Also tests and code are independent while you always affect both sides in double-entry always. Audits exist for a reason.
I don’t quite agree with that reasoning, however, because a test that fails to test the property it should test for is a very different kind of error than having an error in the implementation of that property. You don’t have to make the “same” error on both sides for an error to remain unnoticed. Compared to bookkeeping, a single random error in either the tests or the implementation is more likely to remain unnoticed.
Yeah but it's very different from tests vrs code though, right? Every entry has two sides at least and you do it together, they are not independent like test and code.
You can easily make a mistake if you write a wrong entry and it will still balance. Balanced books =/= accurate books is my point. And there is no difference between "code" and "tests" in double entry, it's all just "code".
So it seems like the person who made the metaphor doesn't really know how double-entry works or took maybe one accounting class.

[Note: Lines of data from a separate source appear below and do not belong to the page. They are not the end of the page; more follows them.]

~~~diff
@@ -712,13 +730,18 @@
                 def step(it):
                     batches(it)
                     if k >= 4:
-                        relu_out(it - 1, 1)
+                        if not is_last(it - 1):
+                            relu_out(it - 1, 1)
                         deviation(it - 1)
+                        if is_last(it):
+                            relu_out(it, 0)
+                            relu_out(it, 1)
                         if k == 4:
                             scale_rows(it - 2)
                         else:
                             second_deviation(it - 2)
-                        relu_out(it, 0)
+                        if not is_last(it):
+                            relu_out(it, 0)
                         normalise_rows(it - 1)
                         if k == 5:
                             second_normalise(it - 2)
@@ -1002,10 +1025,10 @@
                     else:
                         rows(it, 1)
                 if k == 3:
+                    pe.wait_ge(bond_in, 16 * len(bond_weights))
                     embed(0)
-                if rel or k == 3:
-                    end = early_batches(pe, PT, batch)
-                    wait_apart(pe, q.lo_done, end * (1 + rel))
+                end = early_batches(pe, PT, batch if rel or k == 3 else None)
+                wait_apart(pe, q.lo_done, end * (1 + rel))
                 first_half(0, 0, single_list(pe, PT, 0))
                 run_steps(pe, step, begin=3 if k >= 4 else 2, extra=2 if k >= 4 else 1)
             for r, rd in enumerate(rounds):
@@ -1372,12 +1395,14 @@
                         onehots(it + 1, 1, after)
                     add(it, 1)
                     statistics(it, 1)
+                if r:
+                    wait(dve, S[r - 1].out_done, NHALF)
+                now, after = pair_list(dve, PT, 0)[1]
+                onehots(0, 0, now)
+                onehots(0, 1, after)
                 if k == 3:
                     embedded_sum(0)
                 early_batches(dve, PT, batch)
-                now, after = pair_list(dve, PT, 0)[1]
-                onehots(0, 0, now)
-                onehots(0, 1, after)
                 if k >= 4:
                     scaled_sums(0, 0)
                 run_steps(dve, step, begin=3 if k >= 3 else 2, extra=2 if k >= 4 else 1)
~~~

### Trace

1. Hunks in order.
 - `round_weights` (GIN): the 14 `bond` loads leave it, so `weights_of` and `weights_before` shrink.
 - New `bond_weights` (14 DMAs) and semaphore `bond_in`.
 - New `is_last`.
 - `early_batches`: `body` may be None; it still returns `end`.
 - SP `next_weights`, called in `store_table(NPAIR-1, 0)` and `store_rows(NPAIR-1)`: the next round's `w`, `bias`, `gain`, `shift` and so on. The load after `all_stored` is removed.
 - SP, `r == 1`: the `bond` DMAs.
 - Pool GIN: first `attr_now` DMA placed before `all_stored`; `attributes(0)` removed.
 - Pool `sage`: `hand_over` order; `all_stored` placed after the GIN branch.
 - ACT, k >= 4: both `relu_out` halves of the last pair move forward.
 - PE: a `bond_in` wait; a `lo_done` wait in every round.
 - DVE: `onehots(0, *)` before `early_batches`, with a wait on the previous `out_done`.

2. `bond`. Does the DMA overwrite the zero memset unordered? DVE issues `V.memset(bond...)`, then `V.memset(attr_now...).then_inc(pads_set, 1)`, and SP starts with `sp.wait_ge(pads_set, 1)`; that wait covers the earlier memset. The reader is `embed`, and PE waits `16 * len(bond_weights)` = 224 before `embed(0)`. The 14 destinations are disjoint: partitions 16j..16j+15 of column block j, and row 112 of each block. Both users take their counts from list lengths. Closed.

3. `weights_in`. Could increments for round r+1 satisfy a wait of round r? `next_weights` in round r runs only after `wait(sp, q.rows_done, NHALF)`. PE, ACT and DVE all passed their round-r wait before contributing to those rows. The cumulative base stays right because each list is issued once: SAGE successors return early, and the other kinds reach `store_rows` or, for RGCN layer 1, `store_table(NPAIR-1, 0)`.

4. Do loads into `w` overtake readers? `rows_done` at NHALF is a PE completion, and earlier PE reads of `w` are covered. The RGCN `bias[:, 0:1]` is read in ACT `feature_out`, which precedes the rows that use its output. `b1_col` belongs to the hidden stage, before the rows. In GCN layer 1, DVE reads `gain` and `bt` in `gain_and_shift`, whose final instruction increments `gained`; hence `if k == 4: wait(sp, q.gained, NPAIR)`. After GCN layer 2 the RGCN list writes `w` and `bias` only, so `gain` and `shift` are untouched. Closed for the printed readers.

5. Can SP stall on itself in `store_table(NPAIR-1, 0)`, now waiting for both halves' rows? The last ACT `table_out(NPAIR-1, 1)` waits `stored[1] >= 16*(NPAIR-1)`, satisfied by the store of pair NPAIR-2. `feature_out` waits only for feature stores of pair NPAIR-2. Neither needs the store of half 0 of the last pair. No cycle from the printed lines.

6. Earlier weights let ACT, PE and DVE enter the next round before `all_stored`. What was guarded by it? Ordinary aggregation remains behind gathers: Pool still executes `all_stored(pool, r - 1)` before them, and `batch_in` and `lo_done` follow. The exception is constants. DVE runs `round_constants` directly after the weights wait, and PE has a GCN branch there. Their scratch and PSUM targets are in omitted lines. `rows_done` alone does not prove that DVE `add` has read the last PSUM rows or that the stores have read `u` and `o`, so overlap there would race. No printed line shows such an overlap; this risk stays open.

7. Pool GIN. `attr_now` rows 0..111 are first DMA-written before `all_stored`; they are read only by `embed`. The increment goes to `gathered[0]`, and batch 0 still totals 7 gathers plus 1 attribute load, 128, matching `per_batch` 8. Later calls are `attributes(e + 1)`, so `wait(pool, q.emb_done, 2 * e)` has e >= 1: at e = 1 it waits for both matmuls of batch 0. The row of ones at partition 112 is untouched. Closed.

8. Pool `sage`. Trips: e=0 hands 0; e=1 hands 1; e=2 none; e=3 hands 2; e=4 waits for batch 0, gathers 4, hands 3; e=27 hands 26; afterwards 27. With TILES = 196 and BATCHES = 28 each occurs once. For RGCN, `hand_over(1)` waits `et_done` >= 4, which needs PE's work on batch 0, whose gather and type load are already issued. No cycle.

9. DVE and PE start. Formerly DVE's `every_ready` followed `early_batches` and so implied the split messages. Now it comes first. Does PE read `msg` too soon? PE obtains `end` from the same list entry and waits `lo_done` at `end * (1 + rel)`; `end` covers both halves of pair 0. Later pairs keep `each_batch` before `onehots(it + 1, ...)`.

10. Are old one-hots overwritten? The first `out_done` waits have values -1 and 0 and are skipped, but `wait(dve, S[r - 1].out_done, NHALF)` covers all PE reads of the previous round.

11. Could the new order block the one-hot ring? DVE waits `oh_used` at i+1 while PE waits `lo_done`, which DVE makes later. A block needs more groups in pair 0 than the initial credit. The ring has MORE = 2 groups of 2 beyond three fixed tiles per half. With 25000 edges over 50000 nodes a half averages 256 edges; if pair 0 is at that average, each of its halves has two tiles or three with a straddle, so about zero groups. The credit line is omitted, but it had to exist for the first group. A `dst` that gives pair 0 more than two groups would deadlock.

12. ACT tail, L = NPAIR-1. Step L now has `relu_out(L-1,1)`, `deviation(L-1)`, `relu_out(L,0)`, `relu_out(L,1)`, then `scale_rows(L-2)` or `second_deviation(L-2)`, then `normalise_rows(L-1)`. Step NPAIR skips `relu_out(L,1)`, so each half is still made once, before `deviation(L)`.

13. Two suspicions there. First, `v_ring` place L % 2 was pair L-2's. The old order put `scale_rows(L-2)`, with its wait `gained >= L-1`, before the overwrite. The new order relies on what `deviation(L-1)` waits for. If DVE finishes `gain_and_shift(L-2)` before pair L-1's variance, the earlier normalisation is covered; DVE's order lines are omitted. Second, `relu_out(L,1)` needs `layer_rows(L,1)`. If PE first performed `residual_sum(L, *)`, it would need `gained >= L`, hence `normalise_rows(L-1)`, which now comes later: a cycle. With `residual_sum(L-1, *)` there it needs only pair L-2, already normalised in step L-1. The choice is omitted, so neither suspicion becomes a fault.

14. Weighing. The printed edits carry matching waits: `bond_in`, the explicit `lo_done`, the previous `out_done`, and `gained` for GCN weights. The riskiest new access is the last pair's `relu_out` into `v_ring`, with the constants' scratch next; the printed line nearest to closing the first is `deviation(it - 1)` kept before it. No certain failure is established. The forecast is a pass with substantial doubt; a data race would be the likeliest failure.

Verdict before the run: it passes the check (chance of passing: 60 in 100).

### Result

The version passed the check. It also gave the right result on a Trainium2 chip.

The point of the current thread is that the use of AI coding agents threatens to disrupt that. For example, they could observe a true positive test failure and opt to modify the test to ensure a pass instead.
Naturally. Hence "high confidence" and not "full confidence". But let's not travel too far into the weeds here. Getting us back on track, what about the concept of "high confidence" is not understandable?
But if you only fill out one side of the ledger, so to speak, an LLM will happily invent something that ensures that it is balanced, even where your side of the entry is completely wrong. So while this type of development is an improvement over blindly trusting an arbitrary prompt without any checks and balances, it doesn't really get us to truly verifying the code to the same degree we were able to achieve before. This remains an unsolved problem.